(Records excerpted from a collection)

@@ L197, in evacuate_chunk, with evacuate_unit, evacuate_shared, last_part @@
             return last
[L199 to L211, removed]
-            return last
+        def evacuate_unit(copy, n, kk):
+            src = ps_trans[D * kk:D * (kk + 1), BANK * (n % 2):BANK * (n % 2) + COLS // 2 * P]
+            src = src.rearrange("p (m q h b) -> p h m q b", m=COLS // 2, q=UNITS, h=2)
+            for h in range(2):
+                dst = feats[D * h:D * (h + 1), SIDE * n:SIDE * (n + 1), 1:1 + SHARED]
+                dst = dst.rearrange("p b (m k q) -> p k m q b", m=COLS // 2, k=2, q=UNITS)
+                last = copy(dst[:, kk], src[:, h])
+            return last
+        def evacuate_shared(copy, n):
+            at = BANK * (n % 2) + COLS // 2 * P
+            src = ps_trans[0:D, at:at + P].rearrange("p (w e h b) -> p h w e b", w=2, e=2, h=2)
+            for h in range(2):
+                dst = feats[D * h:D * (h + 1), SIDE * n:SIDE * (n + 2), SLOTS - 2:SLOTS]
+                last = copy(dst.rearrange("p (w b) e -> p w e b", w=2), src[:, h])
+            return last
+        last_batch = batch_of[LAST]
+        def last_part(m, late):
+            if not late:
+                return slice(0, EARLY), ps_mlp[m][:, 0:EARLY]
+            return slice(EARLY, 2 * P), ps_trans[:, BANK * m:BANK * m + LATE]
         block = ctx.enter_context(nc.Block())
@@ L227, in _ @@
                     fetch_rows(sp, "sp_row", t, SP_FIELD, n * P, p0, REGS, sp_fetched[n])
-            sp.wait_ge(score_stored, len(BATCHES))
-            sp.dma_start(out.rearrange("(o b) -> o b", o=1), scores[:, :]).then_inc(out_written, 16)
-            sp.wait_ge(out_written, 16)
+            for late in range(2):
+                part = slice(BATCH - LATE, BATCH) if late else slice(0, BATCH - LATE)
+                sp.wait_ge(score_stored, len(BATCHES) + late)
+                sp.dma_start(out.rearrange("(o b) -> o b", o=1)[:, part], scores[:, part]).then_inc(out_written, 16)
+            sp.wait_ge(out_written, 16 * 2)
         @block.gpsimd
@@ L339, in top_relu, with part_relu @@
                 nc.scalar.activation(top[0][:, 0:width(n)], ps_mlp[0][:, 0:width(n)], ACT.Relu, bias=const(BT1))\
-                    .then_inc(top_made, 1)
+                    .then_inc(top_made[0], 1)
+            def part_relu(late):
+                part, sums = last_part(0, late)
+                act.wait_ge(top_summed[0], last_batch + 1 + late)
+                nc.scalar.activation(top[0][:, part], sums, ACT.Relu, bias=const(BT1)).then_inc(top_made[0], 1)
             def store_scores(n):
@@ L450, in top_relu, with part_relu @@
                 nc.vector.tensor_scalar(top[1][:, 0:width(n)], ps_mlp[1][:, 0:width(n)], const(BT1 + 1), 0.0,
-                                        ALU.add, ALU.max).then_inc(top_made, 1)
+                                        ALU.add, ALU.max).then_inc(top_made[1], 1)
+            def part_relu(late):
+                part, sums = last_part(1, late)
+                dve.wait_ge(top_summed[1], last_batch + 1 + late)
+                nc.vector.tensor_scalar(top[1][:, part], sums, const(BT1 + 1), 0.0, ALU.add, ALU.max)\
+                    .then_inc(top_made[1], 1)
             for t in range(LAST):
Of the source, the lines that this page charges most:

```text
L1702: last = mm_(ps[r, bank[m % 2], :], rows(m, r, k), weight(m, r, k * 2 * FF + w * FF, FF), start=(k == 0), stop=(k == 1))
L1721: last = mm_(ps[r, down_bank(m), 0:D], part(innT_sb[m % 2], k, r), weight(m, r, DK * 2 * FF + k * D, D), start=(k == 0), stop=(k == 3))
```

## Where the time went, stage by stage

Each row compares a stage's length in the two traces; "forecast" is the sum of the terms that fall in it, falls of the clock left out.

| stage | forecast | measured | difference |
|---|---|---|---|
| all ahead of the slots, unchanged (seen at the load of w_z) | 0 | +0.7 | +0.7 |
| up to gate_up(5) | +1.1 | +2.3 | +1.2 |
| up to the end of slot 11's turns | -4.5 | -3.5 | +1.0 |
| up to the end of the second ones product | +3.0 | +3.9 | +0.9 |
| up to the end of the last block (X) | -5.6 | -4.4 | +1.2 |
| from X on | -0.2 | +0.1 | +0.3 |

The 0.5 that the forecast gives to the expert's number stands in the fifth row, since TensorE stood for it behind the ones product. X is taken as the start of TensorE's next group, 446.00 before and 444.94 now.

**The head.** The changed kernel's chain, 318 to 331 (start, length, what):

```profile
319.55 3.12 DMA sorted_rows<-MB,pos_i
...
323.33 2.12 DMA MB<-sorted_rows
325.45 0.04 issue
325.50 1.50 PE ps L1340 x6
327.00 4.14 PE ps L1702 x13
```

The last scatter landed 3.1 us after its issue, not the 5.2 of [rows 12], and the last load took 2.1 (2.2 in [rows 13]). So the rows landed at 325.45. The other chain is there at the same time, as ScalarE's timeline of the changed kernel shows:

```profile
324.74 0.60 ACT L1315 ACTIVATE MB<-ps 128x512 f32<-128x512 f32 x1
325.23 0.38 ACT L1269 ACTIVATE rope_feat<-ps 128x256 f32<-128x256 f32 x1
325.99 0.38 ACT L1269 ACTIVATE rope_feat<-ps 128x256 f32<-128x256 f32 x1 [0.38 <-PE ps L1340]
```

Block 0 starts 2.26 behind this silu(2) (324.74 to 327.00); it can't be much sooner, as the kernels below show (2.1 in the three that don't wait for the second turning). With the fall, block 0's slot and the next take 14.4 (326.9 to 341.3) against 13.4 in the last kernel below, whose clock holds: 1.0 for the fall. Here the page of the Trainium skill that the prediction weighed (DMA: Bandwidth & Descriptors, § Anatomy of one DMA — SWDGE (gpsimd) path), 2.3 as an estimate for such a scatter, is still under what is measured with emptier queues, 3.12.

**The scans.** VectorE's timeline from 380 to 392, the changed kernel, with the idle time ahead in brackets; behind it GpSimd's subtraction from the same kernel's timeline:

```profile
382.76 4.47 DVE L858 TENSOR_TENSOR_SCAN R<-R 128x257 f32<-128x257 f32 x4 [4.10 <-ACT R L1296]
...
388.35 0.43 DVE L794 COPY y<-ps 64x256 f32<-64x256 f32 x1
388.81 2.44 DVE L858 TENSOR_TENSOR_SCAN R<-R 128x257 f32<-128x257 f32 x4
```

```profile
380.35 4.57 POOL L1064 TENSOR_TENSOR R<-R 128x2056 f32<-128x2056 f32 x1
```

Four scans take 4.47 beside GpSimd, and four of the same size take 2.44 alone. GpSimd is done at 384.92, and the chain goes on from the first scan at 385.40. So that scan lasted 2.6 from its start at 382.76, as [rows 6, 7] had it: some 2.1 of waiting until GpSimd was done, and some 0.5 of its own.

▶ [TASK DETAILS]: Every record above must be set down again, word for word.

▶ [RESULT OF THIS TASK]:
@@ L197, in evacuate_chunk, with evacuate_unit, evacuate_shared, last_part @@
             return last
[L199 to L211, removed]
-            return last
+        def evacuate_unit(copy, n, kk):
+            src = ps_trans[D * kk:D * (kk + 1), BANK * (n % 2):BANK * (n % 2) + COLS // 2 * P]
+            src = src.rearrange("p (m q h b) -> p h m q b", m=COLS // 2, q=UNITS, h=2)
+            for h in range(2):
+                dst = feats[D * h:D * (h + 1), SIDE * n:SIDE * (n + 1), 1:1 + SHARED]
+                dst = dst.rearrange("p b (m k q) -> p k m q b", m=COLS // 2, k=2, q=UNITS)
+                last = copy(dst[:, kk], src[:, h])
+            return last
+        def evacuate_shared(copy, n):
+            at = BANK * (n % 2) + COLS // 2 * P
+            src = ps_trans[0:D, at:at + P].rearrange("p (w e h b) -> p h w e b", w=2, e=2, h=2)
+            for h in range(2):
+                dst = feats[D * h:D * (h + 1), SIDE * n:SIDE * (n + 2), SLOTS - 2:SLOTS]
+                last = copy(dst.rearrange("p (w b) e -> p w e b", w=2), src[:, h])
+            return last
+        last_batch = batch_of[LAST]
+        def last_part(m, late):
+            if not late:
+                return slice(0, EARLY), ps_mlp[m][:, 0:EARLY]
+            return slice(EARLY, 2 * P), ps_trans[:, BANK * m:BANK * m + LATE]
         block = ctx.enter_context(nc.Block())
@@ L227, in _ @@
                     fetch_rows(sp, "sp_row", t, SP_FIELD, n * P, p0, REGS, sp_fetched[n])
-            sp.wait_ge(score_stored, len(BATCHES))
-            sp.dma_start(out.rearrange("(o b) -> o b", o=1), scores[:, :]).then_inc(out_written, 16)
-            sp.wait_ge(out_written, 16)
+            for late in range(2):
+                part = slice(BATCH - LATE, BATCH) if late else slice(0, BATCH - LATE)
+                sp.wait_ge(score_stored, len(BATCHES) + late)
+                sp.dma_start(out.rearrange("(o b) -> o b", o=1)[:, part], scores[:, part]).then_inc(out_written, 16)
+            sp.wait_ge(out_written, 16 * 2)
         @block.gpsimd
@@ L339, in top_relu, with part_relu @@
                 nc.scalar.activation(top[0][:, 0:width(n)], ps_mlp[0][:, 0:width(n)], ACT.Relu, bias=const(BT1))\
-                    .then_inc(top_made, 1)
+                    .then_inc(top_made[0], 1)
+            def part_relu(late):
+                part, sums = last_part(0, late)
+                act.wait_ge(top_summed[0], last_batch + 1 + late)
+                nc.scalar.activation(top[0][:, part], sums, ACT.Relu, bias=const(BT1)).then_inc(top_made[0], 1)
             def store_scores(n):
@@ L450, in top_relu, with part_relu @@
                 nc.vector.tensor_scalar(top[1][:, 0:width(n)], ps_mlp[1][:, 0:width(n)], const(BT1 + 1), 0.0,
-                                        ALU.add, ALU.max).then_inc(top_made, 1)
+                                        ALU.add, ALU.max).then_inc(top_made[1], 1)
+            def part_relu(late):
+                part, sums = last_part(1, late)
+                dve.wait_ge(top_summed[1], last_batch + 1 + late)
+                nc.vector.tensor_scalar(top[1][:, part], sums, const(BT1 + 1), 0.0, ALU.add, ALU.max)\
+                    .then_inc(top_made[1], 1)
             for t in range(LAST):
Of the source, the lines that this page charges most:

```text
L1702: last = mm_(ps[r, bank[m % 2], :], rows(m, r, k), weight(m, r, k * 2 * FF + w * FF, FF), start=(k == 0), stop=(k == 1))
L1721: last = mm_(ps[r, down_bank(m), 0:D], part(innT_sb[m % 2], k, r), weight(m, r, DK * 2 * FF + k * D, D), start=(k == 0), stop=(k == 3))
```

## Where the time went, stage by stage

Each row compares a stage's length in the two traces; "forecast" is the sum of the terms that fall in it, falls of the clock left out.

| stage | forecast | measured | difference |
|---|---|---|---|
| all ahead of the slots, unchanged (seen at the load of w_z) | 0 | +0.7 | +0.7 |
| up to gate_up(5) | +1.1 | +2.3 | +1.2 |
| up to the end of slot 11's turns | -4.5 | -3.5 | +1.0 |
| up to the end of the second ones product | +3.0 | +3.9 | +0.9 |
| up to the end of the last block (X) | -5.6 | -4.4 | +1.2 |
| from X on | -0.2 | +0.1 | +0.3 |

The 0.5 that the forecast gives to the expert's number stands in the fifth row, since TensorE stood for it behind the ones product. X is taken as the start of TensorE's next group, 446.00 before and 444.94 now.

**The head.** The changed kernel's chain, 318 to 331 (start, length, what):

```profile
319.55 3.12 DMA sorted_rows<-MB,pos_i
...
323.33 2.12 DMA MB<-sorted_rows
325.45 0.04 issue
325.50 1.50 PE ps L1340 x6
327.00 4.14 PE ps L1702 x13
```

The last scatter landed 3.1 us after its issue, not the 5.2 of [rows 12], and the last load took 2.1 (2.2 in [rows 13]). So the rows landed at 325.45. The other chain is there at the same time, as ScalarE's timeline of the changed kernel shows:

```profile
324.74 0.60 ACT L1315 ACTIVATE MB<-ps 128x512 f32<-128x512 f32 x1
325.23 0.38 ACT L1269 ACTIVATE rope_feat<-ps 128x256 f32<-128x256 f32 x1
325.99 0.38 ACT L1269 ACTIVATE rope_feat<-ps 128x256 f32<-128x256 f32 x1 [0.38 <-PE ps L1340]
```

Block 0 starts 2.26 behind this silu(2) (324.74 to 327.00); it can't be much sooner, as the kernels below show (2.1 in the three that don't wait for the second turning). With the fall, block 0's slot and the next take 14.4 (326.9 to 341.3) against 13.4 in the last kernel below, whose clock holds: 1.0 for the fall. Here the page of the Trainium skill that the prediction weighed (DMA: Bandwidth & Descriptors, § Anatomy of one DMA — SWDGE (gpsimd) path), 2.3 as an estimate for such a scatter, is still under what is measured with emptier queues, 3.12.

**The scans.** VectorE's timeline from 380 to 392, the changed kernel, with the idle time ahead in brackets; behind it GpSimd's subtraction from the same kernel's timeline:

```profile
382.76 4.47 DVE L858 TENSOR_TENSOR_SCAN R<-R 128x257 f32<-128x257 f32 x4 [4.10 <-ACT R L1296]
...
388.35 0.43 DVE L794 COPY y<-ps 64x256 f32<-64x256 f32 x1
388.81 2.44 DVE L858 TENSOR_TENSOR_SCAN R<-R 128x257 f32<-128x257 f32 x4
```

```profile
380.35 4.57 POOL L1064 TENSOR_TENSOR R<-R 128x2056 f32<-128x2056 f32 x1
```

Four scans take 4.47 beside GpSimd, and four of the same size take 2.44 alone. GpSimd is done at 384.92, and the chain goes on from the first scan at 385.40. So that scan lasted 2.6 from its start at 382.76, as [rows 6, 7] had it: some 2.1 of waiting until GpSimd was done, and some 0.5 of its own.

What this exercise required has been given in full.